Starting with the first release of Debezium 2.0, 2.0.0.Alpha1, Debezium bits will be compiled to Java 11 byte code. Therefore, Java 11 will be required to run Debezium in the next major update. Also, if you use any of the Debezium bits as a library in your project (using the Debezium embedded engine), you will have to switch to Java 11.
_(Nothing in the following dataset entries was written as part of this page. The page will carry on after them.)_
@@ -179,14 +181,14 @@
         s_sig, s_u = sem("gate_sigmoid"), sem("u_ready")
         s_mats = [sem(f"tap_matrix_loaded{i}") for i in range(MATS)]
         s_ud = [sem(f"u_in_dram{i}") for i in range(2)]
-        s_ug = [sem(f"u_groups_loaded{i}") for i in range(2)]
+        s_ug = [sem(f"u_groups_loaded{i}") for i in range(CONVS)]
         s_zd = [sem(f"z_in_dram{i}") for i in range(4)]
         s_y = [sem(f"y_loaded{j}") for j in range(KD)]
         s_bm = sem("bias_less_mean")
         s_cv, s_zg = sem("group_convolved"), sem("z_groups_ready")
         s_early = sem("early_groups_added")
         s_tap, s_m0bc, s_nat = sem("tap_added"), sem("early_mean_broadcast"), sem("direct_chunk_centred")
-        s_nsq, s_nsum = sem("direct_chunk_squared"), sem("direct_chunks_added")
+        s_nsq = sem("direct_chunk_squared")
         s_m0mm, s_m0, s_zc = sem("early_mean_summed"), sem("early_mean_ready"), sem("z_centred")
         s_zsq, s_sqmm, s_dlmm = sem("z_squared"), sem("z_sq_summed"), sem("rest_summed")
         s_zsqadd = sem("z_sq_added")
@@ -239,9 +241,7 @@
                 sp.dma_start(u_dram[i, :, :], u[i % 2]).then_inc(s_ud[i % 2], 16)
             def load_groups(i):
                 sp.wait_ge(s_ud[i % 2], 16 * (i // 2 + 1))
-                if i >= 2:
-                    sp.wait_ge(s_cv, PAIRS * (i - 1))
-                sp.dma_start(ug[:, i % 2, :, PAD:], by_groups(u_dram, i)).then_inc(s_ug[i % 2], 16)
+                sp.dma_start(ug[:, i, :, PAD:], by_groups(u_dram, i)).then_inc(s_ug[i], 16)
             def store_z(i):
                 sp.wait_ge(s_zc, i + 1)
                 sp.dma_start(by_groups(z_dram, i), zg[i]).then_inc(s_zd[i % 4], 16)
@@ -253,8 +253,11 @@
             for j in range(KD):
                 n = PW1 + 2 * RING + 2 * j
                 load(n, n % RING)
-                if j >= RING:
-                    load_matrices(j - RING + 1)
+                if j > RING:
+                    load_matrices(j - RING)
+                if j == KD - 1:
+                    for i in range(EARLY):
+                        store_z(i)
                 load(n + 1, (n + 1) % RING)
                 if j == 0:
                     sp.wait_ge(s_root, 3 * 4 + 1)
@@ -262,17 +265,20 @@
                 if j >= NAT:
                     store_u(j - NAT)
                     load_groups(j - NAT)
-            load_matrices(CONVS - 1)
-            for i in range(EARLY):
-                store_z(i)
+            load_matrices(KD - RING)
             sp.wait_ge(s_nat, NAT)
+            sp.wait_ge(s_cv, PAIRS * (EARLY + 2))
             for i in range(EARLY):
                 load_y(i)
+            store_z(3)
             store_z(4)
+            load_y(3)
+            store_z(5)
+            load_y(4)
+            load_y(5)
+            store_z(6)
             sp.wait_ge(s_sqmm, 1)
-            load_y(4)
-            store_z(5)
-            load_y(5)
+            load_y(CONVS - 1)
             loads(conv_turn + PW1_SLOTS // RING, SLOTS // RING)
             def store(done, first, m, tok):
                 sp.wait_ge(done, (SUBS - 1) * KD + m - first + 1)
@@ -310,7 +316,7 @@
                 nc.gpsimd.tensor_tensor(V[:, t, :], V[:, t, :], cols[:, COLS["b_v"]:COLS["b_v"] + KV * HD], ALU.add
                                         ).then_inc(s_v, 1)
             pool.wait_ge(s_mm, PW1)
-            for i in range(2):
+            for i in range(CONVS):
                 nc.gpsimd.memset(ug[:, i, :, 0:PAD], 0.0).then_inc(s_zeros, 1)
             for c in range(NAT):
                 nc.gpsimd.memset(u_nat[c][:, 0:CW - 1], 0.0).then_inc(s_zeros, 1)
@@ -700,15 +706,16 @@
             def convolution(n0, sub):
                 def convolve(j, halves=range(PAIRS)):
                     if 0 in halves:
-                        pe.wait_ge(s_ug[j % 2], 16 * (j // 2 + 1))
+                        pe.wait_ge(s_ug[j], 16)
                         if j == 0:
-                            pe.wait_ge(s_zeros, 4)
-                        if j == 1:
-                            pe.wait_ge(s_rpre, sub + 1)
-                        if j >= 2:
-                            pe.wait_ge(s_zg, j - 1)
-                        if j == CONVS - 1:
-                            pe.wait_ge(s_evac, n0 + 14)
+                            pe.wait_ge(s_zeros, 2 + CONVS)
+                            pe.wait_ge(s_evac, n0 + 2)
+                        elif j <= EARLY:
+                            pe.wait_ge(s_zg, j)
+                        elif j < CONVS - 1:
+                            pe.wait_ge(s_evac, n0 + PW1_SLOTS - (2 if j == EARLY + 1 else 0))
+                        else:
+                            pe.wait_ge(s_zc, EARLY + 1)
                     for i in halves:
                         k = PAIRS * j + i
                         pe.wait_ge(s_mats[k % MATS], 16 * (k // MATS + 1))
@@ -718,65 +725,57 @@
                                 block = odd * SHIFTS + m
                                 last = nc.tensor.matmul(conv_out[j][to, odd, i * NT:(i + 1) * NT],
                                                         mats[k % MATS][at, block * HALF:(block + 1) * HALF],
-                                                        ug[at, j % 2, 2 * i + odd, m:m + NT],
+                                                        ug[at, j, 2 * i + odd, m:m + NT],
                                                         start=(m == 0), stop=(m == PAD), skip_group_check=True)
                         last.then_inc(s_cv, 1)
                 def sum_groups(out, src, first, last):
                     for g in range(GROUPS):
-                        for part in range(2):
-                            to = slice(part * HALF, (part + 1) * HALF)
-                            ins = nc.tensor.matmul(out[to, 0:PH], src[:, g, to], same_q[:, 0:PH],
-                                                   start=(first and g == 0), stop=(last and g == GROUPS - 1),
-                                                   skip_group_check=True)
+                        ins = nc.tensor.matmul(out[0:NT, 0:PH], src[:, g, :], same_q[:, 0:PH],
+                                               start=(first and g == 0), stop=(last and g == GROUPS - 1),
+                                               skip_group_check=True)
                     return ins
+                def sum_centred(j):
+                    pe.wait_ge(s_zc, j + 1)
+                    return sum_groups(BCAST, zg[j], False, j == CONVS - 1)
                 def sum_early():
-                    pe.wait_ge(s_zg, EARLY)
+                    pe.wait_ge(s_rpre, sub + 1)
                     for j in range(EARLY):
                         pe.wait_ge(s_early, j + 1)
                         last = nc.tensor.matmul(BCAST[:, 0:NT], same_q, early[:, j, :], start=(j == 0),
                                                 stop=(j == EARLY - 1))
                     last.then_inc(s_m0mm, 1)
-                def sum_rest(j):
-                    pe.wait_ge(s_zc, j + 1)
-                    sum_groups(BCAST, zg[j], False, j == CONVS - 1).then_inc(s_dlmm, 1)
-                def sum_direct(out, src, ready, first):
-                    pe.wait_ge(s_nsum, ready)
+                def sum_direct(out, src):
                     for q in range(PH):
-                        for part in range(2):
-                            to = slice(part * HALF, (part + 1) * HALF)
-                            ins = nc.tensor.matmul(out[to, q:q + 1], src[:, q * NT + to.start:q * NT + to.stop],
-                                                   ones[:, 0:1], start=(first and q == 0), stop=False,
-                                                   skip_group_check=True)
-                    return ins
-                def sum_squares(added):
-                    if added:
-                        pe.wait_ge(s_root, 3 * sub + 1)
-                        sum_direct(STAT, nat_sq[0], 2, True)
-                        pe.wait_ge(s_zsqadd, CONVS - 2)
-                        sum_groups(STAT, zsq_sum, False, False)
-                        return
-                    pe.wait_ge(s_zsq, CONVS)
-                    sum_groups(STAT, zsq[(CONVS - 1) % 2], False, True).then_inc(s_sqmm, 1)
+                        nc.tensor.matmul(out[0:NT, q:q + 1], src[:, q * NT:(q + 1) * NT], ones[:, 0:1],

But wait, what does Java 11/17 in the title mean? Is it there just to scare you, or we are going to actually switch to Java 17 right away?
<dramatic pause here>
No, we don’t want to scare you. We are actually planning to switch to Java 17, but only for the test suite. Please note that both Java 11 and 17 are long term support (LTS) releases. We don’t want to move Java 17 for the actual Debezium artifacts just yet, as it can be an issue for substantial amount of Debezium users; as e.g. the aforementioned New Relic report shows that most of the users are still on Java 11 and of course we don’t want to exclude them. However, using Java 17 for tests doesn’t affect users in any way, and will allow us to use some more recent Java features in the tests, like e.g. * text blocks, which for instance simplify the usage of multi-line JSON or SQL strings, * records, which can improve readability of the stream operations heavily used in our tests, * switch expressions, and more.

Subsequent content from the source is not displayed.